Follow-up single Dextrous caught the attention of Warp founder Steve Beckett, who got in touch a few months later to ask if they wanted to remix the track for his fledgling label. By the end of the year, Dextrous had gone to number 75 in the charts, and the pair had well and truly infiltrated the nation’s musical bloodstream. “Rave culture was kicking off at that point too,” Evelyn recalls. “It was a social revolution. I remember going down the M62 to this warehouse rave in Blackburn and there was three speed cop cars trying to block all the lanes to slow down the convoy. There was a copper in the street trying to stop cars going past and people were just bombing past – they couldn’t give a shit. I remember looking out the back window at the copper and thinking, ‘This is what the 60s must’ve been like!’ There was a detachment from the system, which forced people to look within themselves. I still believe that’s why some of the most profound pieces of music can come out of the bleakest situations.”

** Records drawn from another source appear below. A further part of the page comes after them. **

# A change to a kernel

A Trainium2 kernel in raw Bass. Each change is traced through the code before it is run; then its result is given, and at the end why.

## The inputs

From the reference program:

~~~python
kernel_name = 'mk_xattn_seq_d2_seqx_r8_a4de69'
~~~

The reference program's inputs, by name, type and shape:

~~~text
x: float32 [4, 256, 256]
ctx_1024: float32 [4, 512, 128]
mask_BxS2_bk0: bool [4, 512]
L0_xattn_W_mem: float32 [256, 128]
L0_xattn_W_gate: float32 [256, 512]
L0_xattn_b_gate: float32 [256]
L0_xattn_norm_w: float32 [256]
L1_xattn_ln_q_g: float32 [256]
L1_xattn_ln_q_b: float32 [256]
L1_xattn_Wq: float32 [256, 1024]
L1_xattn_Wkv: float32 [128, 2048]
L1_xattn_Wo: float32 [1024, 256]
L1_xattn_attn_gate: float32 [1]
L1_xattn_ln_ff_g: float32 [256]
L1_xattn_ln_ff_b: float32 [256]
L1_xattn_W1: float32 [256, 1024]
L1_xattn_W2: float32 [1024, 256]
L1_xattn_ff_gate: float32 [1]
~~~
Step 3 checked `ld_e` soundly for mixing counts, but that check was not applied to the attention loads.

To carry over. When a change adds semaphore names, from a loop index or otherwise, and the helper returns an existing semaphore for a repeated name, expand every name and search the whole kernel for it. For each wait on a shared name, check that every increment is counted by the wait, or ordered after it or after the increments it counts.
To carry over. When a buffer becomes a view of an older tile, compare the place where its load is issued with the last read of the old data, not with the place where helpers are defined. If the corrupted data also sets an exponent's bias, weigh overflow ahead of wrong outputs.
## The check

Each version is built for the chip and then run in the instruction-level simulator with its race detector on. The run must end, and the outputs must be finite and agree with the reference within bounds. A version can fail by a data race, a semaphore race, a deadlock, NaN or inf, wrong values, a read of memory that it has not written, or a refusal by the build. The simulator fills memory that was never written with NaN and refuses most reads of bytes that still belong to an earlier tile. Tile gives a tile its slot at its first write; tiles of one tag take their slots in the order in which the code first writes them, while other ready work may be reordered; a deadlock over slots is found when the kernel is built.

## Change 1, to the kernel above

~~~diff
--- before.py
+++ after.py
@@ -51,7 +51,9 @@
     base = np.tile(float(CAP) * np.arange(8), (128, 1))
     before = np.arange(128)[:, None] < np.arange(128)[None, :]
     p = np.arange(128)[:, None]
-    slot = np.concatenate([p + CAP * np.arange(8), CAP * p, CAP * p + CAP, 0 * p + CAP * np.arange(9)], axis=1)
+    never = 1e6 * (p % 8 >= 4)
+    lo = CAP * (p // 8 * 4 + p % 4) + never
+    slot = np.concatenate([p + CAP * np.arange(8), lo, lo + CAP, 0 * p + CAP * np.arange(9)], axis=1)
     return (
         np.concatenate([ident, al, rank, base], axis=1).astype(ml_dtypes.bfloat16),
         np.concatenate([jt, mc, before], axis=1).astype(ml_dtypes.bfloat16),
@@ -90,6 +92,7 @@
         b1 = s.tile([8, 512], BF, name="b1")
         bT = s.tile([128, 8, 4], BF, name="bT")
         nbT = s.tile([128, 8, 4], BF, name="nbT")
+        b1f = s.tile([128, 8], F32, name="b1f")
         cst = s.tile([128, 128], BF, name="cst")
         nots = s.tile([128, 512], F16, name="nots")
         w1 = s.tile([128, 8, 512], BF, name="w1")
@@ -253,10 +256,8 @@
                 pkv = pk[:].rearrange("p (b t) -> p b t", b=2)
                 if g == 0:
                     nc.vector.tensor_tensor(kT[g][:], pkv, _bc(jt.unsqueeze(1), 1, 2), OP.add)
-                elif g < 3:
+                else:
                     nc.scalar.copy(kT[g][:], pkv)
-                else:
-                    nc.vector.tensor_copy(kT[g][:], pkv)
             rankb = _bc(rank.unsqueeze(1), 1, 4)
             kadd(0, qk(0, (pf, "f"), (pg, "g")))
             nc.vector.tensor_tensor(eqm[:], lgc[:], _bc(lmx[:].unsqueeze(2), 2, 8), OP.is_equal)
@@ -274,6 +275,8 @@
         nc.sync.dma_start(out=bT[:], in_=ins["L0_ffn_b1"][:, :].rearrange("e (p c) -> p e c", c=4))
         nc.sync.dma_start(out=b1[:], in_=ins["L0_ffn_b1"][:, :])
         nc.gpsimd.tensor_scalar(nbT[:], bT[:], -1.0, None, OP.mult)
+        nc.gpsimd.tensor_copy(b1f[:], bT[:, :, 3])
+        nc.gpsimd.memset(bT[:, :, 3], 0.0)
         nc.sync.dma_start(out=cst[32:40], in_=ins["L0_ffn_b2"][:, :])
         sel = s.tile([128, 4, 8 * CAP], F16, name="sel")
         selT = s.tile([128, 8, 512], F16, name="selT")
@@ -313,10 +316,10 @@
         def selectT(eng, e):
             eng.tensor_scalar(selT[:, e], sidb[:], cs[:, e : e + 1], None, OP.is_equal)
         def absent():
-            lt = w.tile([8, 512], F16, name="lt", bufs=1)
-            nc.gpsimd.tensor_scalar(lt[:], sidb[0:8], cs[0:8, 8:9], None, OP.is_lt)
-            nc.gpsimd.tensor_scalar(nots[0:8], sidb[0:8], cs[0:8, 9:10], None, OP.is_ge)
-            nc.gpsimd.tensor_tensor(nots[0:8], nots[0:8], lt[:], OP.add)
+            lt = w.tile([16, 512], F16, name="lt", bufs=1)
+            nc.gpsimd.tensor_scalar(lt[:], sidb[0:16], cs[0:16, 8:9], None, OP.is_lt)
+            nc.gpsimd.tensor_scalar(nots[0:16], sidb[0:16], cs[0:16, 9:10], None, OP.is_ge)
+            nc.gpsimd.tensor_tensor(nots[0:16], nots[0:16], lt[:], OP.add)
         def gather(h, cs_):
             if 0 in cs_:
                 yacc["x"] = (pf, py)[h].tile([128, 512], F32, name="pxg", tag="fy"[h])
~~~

Time has since moved on from those halcyon days, but that sense of fearlessness and experimentation has remained fixed in the Nightmares on Wax psyche. Seven albums later and Evelyn has pushed the envelope at every turn, never content to rest on his laurels or to give in to the easy option of churning out biennial imitations of Smoker’s Delight. This is what makes the process of putting together a concise assessment of the entire N.O.W. journey a very tough challenge.

“There are so many ways to approach a best of,” explains Evelyn. “You can go chronologically, but you soon realise that doesn’t work. You have to think about what each album represents, and the different stages of the journey. Each one has its own stamp, and one album can’t be more prominent than another.

“It’s been very, very emotional. There are certain tracks I listen back to now and, because I’m in such a different mental state to when I made it, it sounds completely different to me. It’s amazing having that detachment from a piece of music you’ve made because you start to hear it from an objective point of view – in a good way. You care less about being egotistical about your own stuff, and you start to fully acknowledge what you’ve created. I really dig stuff now that ten years ago I thought wasn’t up to scratch at all.”

For Evelyn, the key lies in “getting out of your own way.” The deeper you go into your own productions, the more observant you become, and the more questions you introduce in analysis, which allows doubt and fear to come into the equation. “My last LP, Feelin’ Good, wasn’t about what I thought, or how loud the hi-hats were; it was about what I felt. It’s what I’ve been trying to say all along, my expression of happiness. This journey has taken me everywhere, and I’ve been off the beaten track so many times out of curiosity, just to ask ‘What’s down there?’ It feels like I’ve come full circle, back to the frame of mind where I started out. Ibiza has helped me to unravel, so now I can say things, musically, without having to search for my voice – and I know it’s the truth that’s coming through.”